Following the six-month European presidency of Italy, the competent Ministers
of the various European countries are convened in that country to discuss
the various aspects of Farming, Transport, Labour, Foreign Affairs, Treasury,
right up to National Health Services.

But what do the various systems of the fifteen countries belonging to the
E.U. have in common? And what do the national health systems of France, Greece,
Italy, Denmark, Belgium, Ireland and Portugal, without mentioning the other
countries of eastern Europe about to enter Europe, have in common? And what
relationship exists in all the E.U. countries between the National Health
Service and private health services? But above all, what sort of services
do the national health systems of the various countries provide and how are
these funded?
In the wake of indispensable checks on public expenditure that enable us to
comply with the famous Maastricht parameters, the sector continues to undergo
changes in all the countries to try and harmonise the different health services
before the launching of the new European Union Constitution, which ought to
ensure the same rights and obligations for all the Citizens of the Union.
But finding a common denominator for all European health systems is not easy,
especially when the stage is packed not only with those charged with running
such systems but also with the persons in charge of Economy, Welfare, ecologists,
environmentalists and lots of others all anxious to have their say. To start
with, there is the problem of funding.
Some health systems are funded by taxes and composite systems, others by insurance
schemes and only partially by taxes. Currently, those health systems funded
by taxes continue to be downsized by the various Financial Laws, while integrated
systems are criticised because they are said to be too costly. Then there
is the big problem of understanding how health systems can be better harmonised
which are based on a philosophy of state intervention in the health sector
that varies considerably from one country to another.
Those countries that implement a mixed system, for instance, have as their
basic philosophy a coverage of the health risk, a typical insurance concept
and one that forces individuals to contribute to the cost of the Service by
paying health contributions determined on the basis of the risk covered.
Different is the case of those countries which have at the bottom of state
health intervention a health protection concept that also includes in the
Health melting pot programmes of public utility in the field of Hygiene, preventive
medicine, accident prevention and agri-food protection, all aspects which,
though part of a concept of illness or accident prevention, lie beyond the
real expenditure the Service has to sustain for diagnosing and curing illnesses
suffered by individuals who have actually contributed towards paying the services
which ought to be related to the benefits provided.
This is why the current systems of the various European countries are not
easily comparable and, above all, cannot be harmonised. In Italy, for instance,
the National Health System is funded by taxes only, something that makes impossible
a correct relationship between the taxes an individual pays, the expenditure
for health services provided to the taxpayer and the actual obtaining of valid
cures by the paying individual. Because of course, let it be very clear, it
is always the individual who pays for the service that the State continues
to say is too costly and reduces year after year. Saving measures have in
fact resulted in expenditure for health services in Italy being among the
lowest in western Europe.
But what is the situation in the other countries? In other countries with
deep-rooted democracies, mixed systems operate. These are systems whereby
health services are funded mainly by insurance companies and only to a minor
extent by the State.
The insurance companies in turn collect premiums or income percentages, with
costs shared out between employees and employers (as is the case of Germany
and France) or amounts paid directly by families (as in Switzerland) or again,
using a mix of both systems, as in the Netherlands.
In these countries therefore, the insurance companies collect larger resources.
It follows that, in these countries, the possibility exists of providing health
services more in line with the actual cost of such services and therefore
of better quality, precisely because all the contributions made are directed
towards the diagnosis and curing of illnesses.
The choice at European level cannot therefore ignore the indispensability
of entering the very composition of health expenditure in order to first of
all harmonise collection systems and then optimise the relationship between
contribution and service.

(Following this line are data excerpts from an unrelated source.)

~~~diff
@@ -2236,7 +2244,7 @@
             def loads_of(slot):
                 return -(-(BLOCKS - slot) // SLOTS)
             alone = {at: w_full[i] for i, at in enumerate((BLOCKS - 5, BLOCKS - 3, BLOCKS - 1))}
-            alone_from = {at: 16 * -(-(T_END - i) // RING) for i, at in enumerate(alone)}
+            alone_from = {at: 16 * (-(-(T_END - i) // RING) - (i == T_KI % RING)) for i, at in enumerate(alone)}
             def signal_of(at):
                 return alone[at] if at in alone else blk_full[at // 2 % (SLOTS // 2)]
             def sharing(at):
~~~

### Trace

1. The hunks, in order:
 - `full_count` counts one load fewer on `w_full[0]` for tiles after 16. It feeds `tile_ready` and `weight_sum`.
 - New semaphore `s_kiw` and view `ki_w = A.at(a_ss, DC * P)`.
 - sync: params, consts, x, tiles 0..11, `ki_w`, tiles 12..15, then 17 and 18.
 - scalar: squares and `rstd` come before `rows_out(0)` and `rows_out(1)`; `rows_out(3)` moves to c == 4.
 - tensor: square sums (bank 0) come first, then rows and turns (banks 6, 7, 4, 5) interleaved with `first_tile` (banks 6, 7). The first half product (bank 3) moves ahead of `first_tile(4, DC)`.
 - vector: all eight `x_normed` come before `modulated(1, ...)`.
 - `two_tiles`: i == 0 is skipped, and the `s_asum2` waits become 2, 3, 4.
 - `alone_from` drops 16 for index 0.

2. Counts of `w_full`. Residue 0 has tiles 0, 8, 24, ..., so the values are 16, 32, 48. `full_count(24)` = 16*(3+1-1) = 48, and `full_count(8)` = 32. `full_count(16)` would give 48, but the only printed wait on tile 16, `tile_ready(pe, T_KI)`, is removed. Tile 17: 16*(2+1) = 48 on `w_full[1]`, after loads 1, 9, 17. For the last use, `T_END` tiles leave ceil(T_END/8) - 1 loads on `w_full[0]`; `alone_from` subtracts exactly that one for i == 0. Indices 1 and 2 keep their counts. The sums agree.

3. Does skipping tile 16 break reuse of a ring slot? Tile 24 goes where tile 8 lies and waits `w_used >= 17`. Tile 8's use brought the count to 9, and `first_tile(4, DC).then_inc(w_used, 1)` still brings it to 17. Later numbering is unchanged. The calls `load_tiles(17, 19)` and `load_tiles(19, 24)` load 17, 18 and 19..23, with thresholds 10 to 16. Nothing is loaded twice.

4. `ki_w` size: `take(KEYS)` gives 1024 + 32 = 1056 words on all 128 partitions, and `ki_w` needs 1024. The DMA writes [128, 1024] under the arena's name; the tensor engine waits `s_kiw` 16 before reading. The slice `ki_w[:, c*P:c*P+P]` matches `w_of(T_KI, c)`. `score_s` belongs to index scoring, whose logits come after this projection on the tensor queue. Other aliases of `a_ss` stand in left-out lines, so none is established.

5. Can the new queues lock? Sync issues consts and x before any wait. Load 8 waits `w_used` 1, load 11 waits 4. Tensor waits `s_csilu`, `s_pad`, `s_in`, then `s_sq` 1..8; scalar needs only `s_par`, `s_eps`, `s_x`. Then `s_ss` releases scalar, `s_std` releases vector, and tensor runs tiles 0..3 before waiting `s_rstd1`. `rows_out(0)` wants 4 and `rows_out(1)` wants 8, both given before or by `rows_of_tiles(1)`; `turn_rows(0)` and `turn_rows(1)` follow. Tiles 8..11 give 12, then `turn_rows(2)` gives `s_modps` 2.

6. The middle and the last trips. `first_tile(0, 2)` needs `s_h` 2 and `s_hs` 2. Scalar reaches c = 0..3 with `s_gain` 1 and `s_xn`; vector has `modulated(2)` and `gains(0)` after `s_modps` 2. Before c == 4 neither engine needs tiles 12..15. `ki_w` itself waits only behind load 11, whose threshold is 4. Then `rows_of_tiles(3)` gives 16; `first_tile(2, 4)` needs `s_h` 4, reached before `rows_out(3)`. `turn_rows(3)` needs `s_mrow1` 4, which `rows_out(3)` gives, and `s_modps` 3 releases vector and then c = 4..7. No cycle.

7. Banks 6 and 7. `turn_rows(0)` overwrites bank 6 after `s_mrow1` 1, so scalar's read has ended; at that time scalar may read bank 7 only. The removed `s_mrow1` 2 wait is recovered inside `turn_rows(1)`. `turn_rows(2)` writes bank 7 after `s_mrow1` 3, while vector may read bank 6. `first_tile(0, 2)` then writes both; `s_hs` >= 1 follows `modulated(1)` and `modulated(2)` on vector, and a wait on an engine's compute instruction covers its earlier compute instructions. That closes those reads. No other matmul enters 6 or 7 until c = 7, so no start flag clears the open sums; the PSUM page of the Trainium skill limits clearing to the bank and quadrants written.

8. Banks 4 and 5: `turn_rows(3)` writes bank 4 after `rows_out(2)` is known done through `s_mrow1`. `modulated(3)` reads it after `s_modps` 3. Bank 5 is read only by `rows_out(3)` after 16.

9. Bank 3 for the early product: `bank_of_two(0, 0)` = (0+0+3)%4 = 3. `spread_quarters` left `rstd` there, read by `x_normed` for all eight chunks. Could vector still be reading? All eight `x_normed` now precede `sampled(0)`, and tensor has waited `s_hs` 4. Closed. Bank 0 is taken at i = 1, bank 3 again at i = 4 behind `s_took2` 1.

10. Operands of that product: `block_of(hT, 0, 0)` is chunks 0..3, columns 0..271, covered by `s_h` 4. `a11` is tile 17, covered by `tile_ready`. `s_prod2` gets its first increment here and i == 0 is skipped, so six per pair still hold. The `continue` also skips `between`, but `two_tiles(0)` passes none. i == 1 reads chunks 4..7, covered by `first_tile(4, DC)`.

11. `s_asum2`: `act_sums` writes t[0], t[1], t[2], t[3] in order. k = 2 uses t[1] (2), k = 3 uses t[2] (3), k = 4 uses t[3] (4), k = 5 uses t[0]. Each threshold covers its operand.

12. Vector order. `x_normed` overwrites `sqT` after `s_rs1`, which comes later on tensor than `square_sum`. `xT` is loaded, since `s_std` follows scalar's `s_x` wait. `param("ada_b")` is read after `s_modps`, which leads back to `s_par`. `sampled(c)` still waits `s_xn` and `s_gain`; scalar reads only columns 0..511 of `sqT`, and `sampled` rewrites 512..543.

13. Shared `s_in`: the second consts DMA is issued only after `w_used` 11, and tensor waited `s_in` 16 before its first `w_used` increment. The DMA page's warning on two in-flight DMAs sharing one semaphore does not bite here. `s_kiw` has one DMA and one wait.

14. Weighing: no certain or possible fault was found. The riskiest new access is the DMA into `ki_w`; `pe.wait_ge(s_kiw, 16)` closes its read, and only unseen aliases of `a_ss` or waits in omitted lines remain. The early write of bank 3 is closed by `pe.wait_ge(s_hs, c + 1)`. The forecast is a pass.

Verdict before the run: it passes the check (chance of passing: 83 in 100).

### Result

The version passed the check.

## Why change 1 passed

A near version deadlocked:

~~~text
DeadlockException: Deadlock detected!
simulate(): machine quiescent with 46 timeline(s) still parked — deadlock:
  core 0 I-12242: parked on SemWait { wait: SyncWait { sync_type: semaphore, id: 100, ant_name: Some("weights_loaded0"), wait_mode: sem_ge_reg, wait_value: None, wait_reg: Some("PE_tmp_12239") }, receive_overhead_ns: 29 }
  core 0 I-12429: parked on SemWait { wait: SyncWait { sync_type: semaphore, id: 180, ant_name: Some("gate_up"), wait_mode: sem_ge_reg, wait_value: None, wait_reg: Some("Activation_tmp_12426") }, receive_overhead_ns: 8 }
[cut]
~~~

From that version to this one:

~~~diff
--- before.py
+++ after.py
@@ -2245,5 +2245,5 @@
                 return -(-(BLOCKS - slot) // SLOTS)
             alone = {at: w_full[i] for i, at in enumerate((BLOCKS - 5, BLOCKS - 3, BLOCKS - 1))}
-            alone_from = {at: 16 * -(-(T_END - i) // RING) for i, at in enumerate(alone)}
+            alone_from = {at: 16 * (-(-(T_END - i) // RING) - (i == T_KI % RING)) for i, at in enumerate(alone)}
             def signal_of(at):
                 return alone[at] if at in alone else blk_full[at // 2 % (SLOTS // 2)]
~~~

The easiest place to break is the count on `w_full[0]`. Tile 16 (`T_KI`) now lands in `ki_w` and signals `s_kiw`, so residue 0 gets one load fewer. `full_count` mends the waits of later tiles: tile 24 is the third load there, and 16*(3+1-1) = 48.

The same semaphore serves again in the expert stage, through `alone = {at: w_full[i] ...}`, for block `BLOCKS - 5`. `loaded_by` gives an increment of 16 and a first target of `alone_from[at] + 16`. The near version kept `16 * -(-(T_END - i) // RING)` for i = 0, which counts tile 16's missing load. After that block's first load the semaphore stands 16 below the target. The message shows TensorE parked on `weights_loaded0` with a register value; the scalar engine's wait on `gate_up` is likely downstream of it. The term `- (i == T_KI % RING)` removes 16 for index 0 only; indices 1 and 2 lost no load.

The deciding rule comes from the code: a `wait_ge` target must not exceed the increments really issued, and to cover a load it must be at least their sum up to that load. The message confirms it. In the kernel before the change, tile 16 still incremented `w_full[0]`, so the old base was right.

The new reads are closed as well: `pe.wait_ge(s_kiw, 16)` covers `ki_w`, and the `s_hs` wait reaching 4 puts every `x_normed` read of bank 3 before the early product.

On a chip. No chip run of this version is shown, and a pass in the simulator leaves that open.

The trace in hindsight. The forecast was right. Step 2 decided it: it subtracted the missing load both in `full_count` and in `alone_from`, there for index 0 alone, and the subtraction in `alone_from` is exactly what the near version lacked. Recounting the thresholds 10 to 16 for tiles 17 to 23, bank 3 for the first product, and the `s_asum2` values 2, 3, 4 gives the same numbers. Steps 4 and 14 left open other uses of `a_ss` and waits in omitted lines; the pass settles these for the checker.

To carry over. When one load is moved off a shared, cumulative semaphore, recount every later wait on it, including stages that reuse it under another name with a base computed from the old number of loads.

The Italian Minister of Health, Girolamo Sirchia,
says it is “crucial to also introduce into Italy ways of controlling health
costs”. It is also essential, according to Sirchia, to better organise relations
between state and private spending.
‘ ’Already today - said the minister - we need to find private resources because
the National Health System cannot increase its own ad infinitum. Currently
such funds are dispersed in a thousand different ways while they should be
directed through more specific channels”.
Our country too will therefore have to find a way of distinguishing between
services of a general nature for protecting the health of the entire population,
to be correlated to taxes, and those related to the diagnosis and cure of
illnesses of the individual persons who use the Service, which must be tied
to an insurance payment concept in order to make the bond between contributions
paid and services rendered more realistic.